● **What you should do**
The answer must consist only of the lines from the line with "nc.vector.memset(m[:, 0:1], NEG)" to the line with "0:1], R[:, HS:])", both included, exactly as they stand below.

Provided records Block Start

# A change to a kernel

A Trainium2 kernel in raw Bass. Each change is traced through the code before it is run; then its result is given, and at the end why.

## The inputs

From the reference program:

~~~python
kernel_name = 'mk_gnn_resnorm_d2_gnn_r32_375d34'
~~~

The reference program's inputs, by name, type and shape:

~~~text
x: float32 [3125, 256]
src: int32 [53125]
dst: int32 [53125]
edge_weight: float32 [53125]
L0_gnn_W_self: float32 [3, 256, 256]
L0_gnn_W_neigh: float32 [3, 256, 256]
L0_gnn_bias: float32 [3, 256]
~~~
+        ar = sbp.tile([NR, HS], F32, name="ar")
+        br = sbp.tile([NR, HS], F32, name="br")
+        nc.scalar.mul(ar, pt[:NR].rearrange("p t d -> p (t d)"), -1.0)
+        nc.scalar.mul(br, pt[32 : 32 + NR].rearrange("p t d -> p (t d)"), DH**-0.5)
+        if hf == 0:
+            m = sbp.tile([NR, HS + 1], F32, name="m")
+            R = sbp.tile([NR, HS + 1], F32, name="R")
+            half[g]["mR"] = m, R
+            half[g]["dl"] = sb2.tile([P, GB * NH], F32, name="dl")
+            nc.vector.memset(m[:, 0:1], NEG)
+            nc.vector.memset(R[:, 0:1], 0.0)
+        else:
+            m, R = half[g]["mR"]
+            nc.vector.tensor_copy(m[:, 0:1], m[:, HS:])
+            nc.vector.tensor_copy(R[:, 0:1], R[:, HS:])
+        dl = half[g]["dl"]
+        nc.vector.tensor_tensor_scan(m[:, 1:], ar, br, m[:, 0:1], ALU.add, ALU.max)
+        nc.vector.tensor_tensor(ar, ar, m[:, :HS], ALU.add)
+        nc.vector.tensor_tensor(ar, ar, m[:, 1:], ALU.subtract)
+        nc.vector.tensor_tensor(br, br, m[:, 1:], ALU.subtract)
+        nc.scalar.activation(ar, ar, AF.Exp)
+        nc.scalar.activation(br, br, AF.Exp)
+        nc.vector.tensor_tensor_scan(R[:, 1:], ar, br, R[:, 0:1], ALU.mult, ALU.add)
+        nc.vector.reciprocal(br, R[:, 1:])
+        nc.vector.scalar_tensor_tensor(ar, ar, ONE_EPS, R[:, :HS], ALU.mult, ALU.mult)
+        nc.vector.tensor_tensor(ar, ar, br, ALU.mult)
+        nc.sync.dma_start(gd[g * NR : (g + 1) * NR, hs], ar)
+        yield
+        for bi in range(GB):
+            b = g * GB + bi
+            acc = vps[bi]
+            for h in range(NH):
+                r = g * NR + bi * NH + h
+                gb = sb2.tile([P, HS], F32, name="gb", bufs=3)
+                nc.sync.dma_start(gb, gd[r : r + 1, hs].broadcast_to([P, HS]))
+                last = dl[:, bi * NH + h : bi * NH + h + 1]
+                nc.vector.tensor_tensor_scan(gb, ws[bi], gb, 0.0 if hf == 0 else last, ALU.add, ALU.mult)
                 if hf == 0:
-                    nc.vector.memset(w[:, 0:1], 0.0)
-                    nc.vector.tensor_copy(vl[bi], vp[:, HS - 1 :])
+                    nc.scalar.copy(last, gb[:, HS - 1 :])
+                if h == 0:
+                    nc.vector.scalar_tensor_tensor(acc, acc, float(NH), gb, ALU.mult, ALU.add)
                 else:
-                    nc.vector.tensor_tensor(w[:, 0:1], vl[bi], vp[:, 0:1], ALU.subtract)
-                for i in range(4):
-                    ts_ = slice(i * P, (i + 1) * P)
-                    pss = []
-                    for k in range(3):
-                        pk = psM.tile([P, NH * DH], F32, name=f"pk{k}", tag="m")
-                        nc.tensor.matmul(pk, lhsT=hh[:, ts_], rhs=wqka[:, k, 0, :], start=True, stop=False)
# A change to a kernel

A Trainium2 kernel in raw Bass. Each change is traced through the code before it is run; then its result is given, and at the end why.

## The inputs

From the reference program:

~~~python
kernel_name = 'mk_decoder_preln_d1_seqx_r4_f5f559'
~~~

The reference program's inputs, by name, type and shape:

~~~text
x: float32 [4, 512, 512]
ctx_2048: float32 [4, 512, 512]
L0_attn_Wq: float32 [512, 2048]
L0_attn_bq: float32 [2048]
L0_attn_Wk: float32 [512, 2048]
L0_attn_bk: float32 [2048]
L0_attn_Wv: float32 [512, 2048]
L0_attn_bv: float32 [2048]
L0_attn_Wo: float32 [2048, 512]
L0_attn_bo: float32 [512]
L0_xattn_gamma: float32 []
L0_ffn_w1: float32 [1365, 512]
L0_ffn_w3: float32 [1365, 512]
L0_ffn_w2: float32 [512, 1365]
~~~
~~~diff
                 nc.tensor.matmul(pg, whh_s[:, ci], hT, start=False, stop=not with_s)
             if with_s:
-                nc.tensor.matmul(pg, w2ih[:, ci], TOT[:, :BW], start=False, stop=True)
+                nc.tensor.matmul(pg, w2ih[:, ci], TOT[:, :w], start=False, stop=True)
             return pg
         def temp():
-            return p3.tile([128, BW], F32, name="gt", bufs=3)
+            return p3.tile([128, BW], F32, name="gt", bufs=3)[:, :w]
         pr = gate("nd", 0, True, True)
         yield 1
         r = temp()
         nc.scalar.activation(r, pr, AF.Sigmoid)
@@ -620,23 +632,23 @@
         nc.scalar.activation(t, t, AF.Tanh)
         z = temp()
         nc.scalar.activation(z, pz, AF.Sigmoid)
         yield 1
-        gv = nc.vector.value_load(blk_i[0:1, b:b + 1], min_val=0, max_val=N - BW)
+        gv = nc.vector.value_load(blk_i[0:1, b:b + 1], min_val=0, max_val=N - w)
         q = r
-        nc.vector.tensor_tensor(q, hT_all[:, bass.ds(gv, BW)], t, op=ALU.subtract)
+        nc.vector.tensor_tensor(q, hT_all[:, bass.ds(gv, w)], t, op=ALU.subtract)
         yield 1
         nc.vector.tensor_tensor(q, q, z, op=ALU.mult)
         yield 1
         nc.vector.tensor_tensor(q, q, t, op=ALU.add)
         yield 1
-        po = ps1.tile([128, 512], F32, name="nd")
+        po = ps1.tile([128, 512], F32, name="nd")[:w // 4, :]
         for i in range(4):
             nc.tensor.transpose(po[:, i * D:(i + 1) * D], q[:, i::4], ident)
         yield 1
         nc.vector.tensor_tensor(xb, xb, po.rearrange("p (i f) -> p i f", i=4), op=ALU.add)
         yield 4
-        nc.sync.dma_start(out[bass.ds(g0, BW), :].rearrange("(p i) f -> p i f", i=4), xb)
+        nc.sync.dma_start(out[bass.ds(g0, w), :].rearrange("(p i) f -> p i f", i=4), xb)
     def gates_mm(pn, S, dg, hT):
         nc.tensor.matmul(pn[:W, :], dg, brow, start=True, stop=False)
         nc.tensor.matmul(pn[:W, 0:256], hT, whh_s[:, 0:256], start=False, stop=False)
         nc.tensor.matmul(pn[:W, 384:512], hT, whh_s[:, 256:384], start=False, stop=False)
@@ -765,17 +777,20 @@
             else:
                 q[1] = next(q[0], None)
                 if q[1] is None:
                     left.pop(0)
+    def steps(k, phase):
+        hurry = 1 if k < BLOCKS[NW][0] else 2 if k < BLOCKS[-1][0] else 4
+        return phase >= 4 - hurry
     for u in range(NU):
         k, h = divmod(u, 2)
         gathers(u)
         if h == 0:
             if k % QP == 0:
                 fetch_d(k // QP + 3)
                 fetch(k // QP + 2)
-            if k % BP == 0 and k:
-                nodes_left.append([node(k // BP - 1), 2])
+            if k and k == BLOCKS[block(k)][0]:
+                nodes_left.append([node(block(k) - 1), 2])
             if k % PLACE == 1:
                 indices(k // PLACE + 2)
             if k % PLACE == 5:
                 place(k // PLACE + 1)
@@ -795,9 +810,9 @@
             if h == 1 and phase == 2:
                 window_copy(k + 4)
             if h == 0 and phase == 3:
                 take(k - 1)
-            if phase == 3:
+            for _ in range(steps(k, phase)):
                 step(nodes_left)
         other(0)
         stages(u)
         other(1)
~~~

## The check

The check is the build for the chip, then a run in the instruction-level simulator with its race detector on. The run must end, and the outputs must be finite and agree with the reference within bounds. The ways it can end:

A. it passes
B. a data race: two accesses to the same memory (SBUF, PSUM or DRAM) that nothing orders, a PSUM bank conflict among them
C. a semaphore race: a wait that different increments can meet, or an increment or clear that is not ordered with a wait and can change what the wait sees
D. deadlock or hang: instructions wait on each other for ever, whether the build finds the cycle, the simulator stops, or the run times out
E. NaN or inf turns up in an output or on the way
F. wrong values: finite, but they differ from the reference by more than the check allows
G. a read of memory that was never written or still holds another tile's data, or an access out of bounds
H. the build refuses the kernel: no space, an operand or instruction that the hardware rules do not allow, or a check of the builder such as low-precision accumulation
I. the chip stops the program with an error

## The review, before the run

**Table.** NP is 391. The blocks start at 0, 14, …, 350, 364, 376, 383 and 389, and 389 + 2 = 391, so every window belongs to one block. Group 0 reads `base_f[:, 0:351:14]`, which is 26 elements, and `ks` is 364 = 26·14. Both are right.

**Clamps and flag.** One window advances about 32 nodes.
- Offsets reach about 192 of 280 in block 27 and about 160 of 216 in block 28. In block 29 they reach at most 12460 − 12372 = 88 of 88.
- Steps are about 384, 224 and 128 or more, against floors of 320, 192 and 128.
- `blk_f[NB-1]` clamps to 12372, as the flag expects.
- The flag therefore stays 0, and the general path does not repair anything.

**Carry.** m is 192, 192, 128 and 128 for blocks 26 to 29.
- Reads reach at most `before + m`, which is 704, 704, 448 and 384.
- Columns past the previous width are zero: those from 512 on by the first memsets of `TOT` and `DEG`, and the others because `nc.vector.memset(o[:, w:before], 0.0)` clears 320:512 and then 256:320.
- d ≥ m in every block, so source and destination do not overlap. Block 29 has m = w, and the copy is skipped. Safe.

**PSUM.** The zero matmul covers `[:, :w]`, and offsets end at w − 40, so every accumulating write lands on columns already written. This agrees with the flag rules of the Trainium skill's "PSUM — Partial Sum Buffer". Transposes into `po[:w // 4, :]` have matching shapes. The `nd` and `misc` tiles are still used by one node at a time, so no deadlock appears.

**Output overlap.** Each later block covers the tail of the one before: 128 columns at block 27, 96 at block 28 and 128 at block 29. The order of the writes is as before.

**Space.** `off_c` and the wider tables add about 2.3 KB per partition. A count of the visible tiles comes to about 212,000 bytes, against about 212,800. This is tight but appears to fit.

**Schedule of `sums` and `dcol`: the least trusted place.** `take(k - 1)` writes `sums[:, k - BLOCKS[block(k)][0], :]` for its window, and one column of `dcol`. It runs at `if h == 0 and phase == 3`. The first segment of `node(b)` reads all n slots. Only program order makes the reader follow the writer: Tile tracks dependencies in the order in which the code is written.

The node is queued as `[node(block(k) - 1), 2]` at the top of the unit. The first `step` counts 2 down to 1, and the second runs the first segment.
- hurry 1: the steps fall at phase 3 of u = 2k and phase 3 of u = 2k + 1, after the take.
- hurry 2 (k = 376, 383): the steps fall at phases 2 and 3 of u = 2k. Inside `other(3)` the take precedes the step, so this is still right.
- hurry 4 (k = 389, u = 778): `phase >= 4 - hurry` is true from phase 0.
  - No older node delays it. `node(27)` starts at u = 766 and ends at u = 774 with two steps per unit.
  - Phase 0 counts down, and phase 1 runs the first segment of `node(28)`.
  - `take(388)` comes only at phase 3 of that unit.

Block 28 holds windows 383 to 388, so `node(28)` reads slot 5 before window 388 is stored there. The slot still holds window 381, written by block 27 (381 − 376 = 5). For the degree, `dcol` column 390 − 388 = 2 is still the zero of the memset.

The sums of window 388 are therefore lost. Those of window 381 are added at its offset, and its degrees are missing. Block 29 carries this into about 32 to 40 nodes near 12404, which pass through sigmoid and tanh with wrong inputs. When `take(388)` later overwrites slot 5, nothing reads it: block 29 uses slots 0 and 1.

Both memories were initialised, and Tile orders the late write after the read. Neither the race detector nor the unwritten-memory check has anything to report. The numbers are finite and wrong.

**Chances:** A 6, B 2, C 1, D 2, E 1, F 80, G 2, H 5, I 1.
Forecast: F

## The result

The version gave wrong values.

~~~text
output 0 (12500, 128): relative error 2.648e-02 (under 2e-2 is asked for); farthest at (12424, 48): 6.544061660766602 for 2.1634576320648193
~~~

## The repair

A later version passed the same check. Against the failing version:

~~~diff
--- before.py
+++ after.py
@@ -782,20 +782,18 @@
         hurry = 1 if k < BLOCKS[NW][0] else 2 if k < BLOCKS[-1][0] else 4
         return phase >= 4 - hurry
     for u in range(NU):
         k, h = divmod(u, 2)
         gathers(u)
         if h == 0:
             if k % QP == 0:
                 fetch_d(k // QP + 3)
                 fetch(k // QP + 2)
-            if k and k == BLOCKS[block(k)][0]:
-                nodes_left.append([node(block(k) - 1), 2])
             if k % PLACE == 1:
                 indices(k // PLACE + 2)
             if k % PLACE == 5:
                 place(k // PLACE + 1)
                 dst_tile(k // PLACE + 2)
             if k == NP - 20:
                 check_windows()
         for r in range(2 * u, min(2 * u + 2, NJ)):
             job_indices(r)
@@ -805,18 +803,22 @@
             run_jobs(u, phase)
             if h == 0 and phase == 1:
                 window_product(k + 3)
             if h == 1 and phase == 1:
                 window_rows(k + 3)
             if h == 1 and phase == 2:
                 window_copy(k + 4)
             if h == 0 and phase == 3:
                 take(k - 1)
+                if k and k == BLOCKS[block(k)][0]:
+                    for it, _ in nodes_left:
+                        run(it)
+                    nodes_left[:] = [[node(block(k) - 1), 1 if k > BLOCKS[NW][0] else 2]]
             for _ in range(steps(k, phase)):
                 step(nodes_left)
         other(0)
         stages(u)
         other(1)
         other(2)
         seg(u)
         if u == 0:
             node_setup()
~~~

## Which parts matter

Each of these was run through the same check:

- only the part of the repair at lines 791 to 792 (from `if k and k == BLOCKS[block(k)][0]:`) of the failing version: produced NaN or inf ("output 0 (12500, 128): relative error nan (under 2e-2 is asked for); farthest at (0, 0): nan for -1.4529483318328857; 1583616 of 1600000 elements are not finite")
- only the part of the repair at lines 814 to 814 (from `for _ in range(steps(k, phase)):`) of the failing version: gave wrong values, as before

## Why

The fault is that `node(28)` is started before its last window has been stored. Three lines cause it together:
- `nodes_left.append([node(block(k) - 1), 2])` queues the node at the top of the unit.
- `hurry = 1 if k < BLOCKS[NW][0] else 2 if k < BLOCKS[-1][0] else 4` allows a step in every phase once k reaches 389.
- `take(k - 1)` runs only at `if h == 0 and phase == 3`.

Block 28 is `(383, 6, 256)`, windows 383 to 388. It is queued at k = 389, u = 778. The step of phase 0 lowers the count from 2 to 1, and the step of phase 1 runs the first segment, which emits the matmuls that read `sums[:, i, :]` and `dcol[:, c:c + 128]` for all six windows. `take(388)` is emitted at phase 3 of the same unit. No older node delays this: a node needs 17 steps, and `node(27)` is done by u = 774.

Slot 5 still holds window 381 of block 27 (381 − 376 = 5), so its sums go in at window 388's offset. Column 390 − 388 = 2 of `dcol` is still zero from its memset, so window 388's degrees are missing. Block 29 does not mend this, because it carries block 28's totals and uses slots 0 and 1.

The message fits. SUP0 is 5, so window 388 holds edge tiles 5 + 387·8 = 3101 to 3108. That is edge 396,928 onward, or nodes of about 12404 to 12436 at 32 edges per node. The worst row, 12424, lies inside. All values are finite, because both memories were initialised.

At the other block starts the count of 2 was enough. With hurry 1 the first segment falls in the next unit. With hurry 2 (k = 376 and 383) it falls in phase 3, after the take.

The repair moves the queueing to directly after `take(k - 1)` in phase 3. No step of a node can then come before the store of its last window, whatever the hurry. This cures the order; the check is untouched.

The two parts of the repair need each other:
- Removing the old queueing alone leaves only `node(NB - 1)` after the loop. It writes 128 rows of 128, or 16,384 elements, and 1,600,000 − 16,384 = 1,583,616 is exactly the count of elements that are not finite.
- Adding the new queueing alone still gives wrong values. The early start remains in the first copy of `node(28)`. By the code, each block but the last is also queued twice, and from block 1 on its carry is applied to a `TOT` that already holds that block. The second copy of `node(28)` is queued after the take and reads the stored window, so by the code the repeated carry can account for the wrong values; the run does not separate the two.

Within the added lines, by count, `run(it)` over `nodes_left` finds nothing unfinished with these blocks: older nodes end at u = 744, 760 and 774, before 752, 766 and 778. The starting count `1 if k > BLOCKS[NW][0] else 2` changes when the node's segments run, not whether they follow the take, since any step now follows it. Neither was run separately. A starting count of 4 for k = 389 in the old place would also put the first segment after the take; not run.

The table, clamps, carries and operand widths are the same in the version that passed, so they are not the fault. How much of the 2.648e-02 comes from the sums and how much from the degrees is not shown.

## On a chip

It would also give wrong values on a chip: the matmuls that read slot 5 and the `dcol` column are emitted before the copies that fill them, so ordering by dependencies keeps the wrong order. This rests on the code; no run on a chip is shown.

Provided records Block End

● **Finished task**
+            nc.vector.memset(m[:, 0:1], NEG)
+            nc.vector.memset(R[:, 0:1], 0.0)
+        else:
+            m, R = half[g]["mR"]
+            nc.vector.tensor_copy(m[:, 0:1], m[:, HS:])
+            nc.vector.tensor_copy(R[:, 0:1], R[:, HS:])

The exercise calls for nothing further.